→ **Exercise details**:
The answer should consist of each line from the data below that includes "here".

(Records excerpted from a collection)

◇ ◇ ◇ ◇

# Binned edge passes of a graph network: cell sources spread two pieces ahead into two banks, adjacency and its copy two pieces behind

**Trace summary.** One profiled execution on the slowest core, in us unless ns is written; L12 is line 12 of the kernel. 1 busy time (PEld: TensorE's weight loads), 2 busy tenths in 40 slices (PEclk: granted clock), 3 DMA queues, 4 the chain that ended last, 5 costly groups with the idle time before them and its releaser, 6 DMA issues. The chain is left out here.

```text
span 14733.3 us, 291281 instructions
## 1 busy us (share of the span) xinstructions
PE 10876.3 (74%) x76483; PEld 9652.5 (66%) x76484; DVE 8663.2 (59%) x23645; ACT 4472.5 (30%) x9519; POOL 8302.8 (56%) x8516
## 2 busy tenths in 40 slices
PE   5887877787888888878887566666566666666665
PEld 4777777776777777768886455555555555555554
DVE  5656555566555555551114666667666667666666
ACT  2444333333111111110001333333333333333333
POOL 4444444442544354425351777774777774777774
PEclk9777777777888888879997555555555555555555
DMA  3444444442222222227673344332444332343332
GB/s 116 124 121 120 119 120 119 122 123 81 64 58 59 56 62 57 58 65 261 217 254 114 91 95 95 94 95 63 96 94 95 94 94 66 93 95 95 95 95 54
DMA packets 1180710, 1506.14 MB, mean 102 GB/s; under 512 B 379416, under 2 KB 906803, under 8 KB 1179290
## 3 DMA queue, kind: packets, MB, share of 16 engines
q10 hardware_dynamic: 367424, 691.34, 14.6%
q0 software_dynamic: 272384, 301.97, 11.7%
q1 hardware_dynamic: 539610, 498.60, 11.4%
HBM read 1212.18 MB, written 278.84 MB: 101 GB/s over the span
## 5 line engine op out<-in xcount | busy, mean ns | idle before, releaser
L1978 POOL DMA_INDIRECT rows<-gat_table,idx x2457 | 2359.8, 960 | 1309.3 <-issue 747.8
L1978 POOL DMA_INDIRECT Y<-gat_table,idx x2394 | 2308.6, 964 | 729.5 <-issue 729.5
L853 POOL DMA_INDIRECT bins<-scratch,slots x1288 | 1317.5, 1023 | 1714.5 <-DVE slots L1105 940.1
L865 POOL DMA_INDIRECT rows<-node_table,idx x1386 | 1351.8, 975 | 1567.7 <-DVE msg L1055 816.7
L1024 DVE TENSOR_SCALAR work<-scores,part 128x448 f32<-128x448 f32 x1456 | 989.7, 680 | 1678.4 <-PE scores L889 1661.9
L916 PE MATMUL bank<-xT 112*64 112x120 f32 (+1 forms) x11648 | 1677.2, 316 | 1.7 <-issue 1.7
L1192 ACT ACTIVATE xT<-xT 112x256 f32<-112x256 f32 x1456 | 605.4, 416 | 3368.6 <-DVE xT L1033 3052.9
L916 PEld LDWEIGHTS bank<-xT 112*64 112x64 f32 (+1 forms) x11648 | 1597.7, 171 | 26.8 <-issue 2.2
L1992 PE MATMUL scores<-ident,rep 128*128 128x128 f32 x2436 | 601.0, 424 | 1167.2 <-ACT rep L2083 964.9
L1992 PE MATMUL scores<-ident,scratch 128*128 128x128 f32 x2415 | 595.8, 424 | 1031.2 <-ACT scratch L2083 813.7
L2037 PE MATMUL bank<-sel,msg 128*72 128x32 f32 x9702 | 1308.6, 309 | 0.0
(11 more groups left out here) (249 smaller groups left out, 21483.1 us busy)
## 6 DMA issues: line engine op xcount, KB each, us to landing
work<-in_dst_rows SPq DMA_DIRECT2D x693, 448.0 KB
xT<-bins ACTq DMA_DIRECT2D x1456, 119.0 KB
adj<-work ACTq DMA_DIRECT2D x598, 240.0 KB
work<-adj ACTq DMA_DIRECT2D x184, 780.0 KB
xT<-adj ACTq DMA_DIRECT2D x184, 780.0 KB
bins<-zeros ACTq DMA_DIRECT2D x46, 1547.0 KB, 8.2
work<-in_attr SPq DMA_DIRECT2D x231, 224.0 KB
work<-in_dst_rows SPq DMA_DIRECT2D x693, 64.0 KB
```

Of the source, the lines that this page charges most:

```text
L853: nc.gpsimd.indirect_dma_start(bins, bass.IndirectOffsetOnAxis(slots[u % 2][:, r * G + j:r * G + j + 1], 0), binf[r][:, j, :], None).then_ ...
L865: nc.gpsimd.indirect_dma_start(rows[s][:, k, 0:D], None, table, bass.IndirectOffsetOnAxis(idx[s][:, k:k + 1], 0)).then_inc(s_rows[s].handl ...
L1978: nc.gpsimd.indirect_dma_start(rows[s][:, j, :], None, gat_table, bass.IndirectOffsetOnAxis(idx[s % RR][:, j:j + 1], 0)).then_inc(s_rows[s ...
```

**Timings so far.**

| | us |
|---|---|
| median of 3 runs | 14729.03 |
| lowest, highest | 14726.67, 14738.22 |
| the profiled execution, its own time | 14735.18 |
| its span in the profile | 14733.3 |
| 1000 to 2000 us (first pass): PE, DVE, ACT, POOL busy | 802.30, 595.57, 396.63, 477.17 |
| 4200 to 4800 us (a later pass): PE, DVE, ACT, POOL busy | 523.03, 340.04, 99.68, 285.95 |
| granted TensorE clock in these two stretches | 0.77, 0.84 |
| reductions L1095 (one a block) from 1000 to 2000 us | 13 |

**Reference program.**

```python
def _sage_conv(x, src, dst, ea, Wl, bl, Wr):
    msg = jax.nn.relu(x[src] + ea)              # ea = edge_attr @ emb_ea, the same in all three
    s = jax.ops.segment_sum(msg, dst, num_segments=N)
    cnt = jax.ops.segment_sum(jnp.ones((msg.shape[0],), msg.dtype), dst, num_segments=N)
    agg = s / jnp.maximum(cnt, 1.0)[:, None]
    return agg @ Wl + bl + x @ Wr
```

◇ ◇ ◇ ◇

→ **Task output**:
**Trace summary.** One profiled execution on the slowest core, in us unless ns is written; L12 is line 12 of the kernel. 1 busy time (PEld: TensorE's weight loads), 2 busy tenths in 40 slices (PEclk: granted clock), 3 DMA queues, 4 the chain that ended last, 5 costly groups with the idle time before them and its releaser, 6 DMA issues. The chain is left out here.
(11 more groups left out here) (249 smaller groups left out, 21483.1 us busy)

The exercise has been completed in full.